俺の物語を見てくれている人もきっと夢の内容が分からなくなっているんじゃないかと心配なくらいだ。
今回は、前回まで見ていた夢と違い、画面が二つ現れていたんだ。
左の画面は俺自身入ってはいないが、お嫁さんである麻沙子さんが主人公の夢。
画面上で見た所では、かなりお嫁さんが疲れていた。
そしておばあさんが食事中で目はうつろ、床に食べ物を零しまくってて、お嫁さんが拭いている所だった。
そして右画面はそのおばあさんが主人公の夢だった。
おばあさんがかなり興奮していてお嫁さんを怒り散らしている。
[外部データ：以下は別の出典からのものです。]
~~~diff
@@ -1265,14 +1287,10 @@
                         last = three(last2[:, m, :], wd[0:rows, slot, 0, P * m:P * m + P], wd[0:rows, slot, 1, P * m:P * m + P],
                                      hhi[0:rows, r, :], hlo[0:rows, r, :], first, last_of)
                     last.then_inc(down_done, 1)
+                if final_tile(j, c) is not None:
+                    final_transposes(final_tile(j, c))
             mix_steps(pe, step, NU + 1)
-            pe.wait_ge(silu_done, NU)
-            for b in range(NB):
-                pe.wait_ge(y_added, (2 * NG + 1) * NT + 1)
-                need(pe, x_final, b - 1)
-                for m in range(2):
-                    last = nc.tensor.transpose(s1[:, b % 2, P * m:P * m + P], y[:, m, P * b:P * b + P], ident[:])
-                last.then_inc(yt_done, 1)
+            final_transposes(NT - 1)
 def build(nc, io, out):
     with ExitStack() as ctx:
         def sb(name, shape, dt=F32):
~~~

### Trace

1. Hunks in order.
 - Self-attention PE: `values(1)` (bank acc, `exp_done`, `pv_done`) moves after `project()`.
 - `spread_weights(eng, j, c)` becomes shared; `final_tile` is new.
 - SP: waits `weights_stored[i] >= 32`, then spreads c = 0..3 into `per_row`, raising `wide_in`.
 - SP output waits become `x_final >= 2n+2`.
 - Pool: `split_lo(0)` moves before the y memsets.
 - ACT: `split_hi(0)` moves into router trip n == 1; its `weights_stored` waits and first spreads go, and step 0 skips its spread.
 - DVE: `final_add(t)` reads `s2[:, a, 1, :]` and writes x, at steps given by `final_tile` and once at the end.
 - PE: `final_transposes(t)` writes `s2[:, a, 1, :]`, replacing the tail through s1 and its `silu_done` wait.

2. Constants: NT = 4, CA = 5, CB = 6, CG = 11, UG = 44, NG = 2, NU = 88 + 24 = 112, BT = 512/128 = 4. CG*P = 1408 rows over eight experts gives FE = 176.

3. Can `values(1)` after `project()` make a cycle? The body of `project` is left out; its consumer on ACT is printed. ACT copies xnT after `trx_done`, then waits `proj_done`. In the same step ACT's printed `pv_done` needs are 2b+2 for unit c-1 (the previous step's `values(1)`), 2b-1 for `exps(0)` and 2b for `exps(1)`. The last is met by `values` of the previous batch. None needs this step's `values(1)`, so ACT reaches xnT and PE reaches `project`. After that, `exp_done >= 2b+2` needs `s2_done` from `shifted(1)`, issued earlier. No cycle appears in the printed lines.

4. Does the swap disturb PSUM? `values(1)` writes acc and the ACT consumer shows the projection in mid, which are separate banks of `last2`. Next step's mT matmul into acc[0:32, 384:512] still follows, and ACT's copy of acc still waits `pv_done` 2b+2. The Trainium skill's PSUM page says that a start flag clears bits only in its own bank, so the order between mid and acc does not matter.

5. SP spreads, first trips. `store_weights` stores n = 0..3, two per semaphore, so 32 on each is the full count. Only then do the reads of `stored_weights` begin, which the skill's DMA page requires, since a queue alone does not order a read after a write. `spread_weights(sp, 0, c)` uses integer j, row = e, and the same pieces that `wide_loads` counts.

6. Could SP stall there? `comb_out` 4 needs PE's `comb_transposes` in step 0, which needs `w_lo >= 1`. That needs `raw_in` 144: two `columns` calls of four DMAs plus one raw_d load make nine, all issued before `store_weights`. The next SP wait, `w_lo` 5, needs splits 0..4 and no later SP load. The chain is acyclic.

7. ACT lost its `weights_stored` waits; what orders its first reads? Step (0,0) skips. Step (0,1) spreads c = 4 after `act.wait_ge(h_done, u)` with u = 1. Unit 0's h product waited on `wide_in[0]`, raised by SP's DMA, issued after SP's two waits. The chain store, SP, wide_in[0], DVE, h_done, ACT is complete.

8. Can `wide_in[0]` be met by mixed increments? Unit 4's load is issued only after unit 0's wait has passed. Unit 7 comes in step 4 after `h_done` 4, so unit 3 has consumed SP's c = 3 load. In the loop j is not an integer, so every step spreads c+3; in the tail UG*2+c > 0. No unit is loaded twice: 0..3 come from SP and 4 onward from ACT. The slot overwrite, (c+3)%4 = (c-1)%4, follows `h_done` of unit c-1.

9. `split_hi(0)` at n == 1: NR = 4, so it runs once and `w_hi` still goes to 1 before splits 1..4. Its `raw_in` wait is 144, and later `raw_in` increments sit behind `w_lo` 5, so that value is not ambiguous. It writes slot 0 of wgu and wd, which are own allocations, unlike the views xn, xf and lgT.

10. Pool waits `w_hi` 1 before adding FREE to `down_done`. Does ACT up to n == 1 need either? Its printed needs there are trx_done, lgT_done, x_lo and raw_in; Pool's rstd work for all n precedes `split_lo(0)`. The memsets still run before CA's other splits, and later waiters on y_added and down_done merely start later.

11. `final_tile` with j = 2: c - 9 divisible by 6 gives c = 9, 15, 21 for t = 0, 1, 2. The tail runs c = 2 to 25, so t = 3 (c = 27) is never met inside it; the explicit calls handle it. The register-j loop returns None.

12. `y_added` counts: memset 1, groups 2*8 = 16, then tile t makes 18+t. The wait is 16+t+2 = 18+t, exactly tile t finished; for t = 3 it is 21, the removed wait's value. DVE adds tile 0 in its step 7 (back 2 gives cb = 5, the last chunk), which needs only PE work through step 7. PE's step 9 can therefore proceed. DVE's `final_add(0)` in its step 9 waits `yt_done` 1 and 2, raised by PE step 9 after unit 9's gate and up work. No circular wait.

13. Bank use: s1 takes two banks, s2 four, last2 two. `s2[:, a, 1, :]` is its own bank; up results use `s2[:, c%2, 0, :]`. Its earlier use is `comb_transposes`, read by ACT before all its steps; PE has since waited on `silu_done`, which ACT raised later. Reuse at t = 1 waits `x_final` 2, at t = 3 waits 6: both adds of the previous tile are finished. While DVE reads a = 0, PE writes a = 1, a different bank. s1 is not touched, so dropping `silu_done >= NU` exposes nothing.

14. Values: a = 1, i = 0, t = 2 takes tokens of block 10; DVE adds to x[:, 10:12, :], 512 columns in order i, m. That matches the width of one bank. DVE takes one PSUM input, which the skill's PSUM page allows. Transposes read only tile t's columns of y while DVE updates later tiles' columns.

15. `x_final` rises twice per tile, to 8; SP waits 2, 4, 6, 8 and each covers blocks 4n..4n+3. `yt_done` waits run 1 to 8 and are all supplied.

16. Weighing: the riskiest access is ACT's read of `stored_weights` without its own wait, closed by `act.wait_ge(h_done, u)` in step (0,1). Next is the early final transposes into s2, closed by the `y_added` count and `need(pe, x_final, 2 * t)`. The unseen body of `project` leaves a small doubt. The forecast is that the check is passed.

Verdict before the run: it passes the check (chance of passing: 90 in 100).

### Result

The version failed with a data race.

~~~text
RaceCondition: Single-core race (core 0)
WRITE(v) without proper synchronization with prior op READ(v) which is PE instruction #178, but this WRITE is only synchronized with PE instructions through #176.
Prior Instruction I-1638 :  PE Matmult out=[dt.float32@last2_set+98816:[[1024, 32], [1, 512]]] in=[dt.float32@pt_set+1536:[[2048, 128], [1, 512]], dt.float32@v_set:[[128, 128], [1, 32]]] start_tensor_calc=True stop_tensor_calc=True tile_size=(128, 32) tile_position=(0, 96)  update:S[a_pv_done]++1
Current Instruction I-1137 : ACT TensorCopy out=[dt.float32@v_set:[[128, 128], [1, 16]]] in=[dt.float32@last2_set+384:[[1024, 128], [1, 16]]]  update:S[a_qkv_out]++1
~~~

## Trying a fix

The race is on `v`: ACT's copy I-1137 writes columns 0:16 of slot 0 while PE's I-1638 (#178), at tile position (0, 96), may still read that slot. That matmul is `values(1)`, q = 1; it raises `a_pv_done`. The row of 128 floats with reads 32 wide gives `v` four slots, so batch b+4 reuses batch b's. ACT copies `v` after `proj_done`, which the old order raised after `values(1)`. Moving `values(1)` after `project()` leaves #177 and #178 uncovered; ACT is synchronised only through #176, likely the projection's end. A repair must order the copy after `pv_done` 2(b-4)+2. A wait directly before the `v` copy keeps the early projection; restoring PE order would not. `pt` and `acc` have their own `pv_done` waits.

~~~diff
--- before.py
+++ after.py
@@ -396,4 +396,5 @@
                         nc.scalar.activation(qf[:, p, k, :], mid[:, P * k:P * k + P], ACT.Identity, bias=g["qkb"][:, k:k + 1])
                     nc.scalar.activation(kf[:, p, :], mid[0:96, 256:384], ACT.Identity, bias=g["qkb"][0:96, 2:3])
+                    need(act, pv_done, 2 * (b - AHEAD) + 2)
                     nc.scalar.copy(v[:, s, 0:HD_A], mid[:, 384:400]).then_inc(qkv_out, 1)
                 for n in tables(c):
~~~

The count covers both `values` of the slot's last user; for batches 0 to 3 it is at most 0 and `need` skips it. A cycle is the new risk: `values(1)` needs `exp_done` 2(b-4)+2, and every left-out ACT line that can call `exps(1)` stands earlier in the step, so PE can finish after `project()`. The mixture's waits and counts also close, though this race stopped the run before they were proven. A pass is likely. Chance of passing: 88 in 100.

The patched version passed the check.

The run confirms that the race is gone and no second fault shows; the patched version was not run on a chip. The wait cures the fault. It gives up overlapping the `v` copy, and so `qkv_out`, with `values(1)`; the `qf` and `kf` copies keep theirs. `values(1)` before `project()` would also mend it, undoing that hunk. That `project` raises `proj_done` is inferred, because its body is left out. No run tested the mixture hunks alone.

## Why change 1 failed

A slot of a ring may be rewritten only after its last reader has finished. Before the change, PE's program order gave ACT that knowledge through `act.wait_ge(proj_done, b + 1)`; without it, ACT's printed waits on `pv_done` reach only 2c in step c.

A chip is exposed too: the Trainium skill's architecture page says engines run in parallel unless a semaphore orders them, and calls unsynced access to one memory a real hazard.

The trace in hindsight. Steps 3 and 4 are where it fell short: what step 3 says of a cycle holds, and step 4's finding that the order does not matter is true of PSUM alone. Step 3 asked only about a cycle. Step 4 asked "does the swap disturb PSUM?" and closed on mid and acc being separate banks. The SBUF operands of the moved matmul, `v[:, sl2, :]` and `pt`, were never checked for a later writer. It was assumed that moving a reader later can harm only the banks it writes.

だけど心の中は脅えているそんな夢だった。
おれはまず、右側のおばあさんの主人公の夢から入った。
画面の中はすぐ、おばあさんの夢、だった訳ではなく、広い空間の中で、色々な映像がゆっくり流れてきていた。
そしてその夢の映像がある一定の所でせき止められる様に詰まっていたんだ。
おばあさんの記憶がそこで止まってしまっているみたいだったんだ。
そして俺はまず笑顔のおばあさんの夢に入ったんだ。
そしてそこで、ミーと出会った。
おばあさんとミーと時間を忘れるくらい遊んだんだ。
俺は入る夢を間違ったと思い、次はおばあさんが興奮していた夢に飛び込んだ。
そしてそこで、前の姿が想像できない程、痛々しい姿のミーとの再会をしたんだ。
おさらいだけで随分長く語ってしまった。
そして目の前の画面を見た。
今回も左の画面だけ映像が流れていて右の画面はまだ始まっていない。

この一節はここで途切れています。